Alright. *Puts on vent cap*
At the end of last school year the lady who's taught me for four years and become very close to many of us suffered a mental breakdown and turned into a complete and utter bitch. She was always unstable, but our principle sort of person ended up firing her because she just exploded. It was difficult to deal with but I removed myself from my emotions quickly and by now I'm pretty much healed. We have a new teacher this year who's really awesome and amazing, and I'd basically be fine and everything.
But there are two boys in my class that kept in contact with Mrs. Bipolar and she's been manipulating them into acting out in class and thinking that she was a victim, when the rest of us know better. There was a big argument about it today and I feel really terrible because she's just using them to make herself look better. I've been going around the last couple of weeks feeling 'poisoned' so to speak and this is a large part of it.
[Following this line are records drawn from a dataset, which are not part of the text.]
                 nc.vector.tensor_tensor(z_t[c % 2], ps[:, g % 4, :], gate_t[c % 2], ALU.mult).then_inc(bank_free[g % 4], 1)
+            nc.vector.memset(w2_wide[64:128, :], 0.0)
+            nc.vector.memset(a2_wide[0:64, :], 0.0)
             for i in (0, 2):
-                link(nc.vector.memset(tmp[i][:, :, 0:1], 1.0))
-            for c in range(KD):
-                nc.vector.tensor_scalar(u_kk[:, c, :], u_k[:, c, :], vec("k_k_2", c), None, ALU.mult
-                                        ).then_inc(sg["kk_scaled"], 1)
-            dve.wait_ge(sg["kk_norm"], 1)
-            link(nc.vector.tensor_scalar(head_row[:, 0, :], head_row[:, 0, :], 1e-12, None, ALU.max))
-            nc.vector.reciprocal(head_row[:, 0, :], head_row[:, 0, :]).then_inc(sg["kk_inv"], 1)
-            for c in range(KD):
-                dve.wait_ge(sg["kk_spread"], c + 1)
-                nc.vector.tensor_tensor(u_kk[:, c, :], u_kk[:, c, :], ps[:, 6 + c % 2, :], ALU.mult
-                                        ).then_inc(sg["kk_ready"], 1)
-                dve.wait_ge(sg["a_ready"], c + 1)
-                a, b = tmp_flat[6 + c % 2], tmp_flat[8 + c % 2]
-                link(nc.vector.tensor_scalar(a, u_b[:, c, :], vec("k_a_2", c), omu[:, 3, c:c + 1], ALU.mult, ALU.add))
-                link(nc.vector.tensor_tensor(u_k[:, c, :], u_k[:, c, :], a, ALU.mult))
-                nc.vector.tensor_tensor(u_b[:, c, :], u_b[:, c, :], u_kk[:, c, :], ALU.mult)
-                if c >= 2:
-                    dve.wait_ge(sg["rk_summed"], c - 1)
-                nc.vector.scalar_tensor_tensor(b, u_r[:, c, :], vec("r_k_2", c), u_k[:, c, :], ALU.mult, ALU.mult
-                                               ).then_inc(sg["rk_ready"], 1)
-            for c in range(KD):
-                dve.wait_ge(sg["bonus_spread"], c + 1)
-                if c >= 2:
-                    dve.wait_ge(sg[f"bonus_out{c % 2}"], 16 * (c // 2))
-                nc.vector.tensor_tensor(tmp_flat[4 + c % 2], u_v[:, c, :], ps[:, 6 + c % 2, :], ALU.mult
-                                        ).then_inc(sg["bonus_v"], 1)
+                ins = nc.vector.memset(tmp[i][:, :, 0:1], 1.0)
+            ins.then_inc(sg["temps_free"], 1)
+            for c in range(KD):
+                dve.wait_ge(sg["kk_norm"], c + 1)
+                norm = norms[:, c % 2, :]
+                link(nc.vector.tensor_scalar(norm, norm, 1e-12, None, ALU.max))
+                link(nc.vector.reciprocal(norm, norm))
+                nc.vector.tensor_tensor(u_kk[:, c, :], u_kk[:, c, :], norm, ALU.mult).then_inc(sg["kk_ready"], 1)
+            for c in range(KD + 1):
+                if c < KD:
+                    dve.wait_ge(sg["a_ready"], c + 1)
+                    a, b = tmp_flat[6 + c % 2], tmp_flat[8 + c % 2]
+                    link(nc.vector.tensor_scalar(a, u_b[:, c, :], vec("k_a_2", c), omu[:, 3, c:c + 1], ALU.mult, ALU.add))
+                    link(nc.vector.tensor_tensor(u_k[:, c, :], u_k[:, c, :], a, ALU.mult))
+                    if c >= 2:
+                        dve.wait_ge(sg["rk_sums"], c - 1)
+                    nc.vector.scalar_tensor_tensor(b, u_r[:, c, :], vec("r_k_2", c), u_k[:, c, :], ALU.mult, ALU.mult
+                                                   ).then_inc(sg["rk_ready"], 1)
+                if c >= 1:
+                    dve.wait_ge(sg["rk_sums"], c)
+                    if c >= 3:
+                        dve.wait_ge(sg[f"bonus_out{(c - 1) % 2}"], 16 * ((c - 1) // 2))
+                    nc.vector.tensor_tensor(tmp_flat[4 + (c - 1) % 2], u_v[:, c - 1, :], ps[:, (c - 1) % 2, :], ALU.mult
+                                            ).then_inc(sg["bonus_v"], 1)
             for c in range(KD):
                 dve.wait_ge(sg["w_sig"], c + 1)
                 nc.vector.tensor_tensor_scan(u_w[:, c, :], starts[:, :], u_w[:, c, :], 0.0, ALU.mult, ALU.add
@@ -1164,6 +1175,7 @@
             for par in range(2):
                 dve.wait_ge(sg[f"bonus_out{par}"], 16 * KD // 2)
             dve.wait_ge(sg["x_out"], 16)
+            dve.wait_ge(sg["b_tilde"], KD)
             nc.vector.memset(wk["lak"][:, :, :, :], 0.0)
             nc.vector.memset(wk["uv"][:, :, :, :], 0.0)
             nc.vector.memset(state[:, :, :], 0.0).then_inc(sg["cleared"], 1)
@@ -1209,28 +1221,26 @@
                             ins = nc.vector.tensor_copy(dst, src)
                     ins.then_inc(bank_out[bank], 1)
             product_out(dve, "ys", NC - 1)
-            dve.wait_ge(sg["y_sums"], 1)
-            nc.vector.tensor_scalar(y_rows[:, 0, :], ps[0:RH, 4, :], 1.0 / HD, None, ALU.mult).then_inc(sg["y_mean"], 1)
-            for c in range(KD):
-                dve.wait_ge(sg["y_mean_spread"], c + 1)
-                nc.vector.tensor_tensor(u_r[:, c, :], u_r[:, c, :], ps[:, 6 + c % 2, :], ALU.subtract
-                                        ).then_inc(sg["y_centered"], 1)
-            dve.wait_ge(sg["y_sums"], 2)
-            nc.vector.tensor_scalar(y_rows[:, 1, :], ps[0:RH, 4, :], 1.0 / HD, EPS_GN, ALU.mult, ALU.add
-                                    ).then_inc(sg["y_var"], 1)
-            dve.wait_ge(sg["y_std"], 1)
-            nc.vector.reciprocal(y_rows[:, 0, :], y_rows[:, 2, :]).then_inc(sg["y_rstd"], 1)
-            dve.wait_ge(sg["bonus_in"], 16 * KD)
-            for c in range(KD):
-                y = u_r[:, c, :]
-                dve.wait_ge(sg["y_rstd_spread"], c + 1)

Which brings me to my next issue: I'm disintegrating. I'm indulging all my old habits I thought I'd kicked; I'm back up to 3 bottles of Dr. Pepper a day; I come home from school and sleep for five hours then wake up and binge comfort eat before staying up all night. I keep opening up a bleeding sore on my head from exhaustively scratching out dandruff. I fall asleep at my desk at school, I forget to keep up on assignments and have no motivation whatsoever to do anything.